**Exercise**
Look through the records below, and copy out every line that holds the string "packets".

Excerpts from a dataset
● ● ● ● ● ● ●

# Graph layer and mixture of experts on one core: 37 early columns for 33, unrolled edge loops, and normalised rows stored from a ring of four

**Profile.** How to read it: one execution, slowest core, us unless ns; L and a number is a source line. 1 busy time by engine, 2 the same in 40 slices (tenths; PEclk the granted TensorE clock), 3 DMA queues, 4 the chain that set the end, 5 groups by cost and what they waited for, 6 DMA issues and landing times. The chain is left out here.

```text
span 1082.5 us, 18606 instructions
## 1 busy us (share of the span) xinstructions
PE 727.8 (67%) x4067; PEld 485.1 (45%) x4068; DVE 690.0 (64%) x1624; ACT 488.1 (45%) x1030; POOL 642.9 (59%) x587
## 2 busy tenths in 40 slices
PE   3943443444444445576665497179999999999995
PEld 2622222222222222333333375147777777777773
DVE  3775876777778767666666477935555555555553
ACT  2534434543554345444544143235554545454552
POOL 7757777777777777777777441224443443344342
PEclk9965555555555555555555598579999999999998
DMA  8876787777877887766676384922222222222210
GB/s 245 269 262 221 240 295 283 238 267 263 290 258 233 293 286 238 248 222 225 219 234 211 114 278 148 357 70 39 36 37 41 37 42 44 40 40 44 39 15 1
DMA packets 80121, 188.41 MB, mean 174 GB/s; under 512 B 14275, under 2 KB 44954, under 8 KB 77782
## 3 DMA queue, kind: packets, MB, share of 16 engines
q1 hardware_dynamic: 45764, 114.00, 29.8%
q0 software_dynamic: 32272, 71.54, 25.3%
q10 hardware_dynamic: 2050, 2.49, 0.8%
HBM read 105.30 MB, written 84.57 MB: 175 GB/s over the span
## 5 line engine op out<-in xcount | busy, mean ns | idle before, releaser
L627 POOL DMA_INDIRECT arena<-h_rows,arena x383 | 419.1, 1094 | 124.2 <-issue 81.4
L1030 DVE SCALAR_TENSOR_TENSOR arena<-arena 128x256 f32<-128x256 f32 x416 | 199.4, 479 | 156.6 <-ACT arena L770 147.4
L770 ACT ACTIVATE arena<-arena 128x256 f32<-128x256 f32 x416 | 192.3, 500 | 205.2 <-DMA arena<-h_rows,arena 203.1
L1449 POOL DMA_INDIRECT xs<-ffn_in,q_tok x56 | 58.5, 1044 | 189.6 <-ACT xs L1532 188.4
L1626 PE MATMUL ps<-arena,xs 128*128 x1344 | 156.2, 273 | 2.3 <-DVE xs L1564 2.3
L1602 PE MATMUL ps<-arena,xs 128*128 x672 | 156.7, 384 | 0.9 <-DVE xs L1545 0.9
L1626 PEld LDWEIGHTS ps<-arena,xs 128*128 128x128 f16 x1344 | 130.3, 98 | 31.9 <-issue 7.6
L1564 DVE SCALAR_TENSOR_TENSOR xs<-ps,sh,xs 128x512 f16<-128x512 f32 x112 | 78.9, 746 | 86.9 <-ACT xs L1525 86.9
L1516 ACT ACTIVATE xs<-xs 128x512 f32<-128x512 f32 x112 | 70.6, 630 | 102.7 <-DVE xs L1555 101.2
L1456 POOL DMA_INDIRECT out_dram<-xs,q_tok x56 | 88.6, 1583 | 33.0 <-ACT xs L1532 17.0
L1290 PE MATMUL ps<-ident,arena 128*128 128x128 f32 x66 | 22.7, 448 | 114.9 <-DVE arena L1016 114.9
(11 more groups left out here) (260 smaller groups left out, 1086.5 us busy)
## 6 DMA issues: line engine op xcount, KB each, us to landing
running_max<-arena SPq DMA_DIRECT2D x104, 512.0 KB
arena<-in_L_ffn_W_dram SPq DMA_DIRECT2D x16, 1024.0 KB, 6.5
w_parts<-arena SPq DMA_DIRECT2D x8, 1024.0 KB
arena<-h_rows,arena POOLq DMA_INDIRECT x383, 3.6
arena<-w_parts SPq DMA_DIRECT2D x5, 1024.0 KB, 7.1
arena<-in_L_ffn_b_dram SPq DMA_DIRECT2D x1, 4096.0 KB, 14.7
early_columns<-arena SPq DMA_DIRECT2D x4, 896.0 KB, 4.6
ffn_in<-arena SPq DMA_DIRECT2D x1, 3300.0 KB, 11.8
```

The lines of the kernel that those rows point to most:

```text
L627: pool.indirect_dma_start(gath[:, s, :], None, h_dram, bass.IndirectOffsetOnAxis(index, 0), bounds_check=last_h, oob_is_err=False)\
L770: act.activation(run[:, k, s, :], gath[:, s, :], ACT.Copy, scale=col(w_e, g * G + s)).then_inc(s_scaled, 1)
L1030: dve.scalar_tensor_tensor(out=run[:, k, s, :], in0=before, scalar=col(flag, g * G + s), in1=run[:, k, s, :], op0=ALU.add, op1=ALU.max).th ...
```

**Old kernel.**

● ● ● ● ● ● ●

**Written answer**
DMA packets 80121, 188.41 MB, mean 174 GB/s; under 512 B 14275, under 2 KB 44954, under 8 KB 77782
## 3 DMA queue, kind: packets, MB, share of 16 engines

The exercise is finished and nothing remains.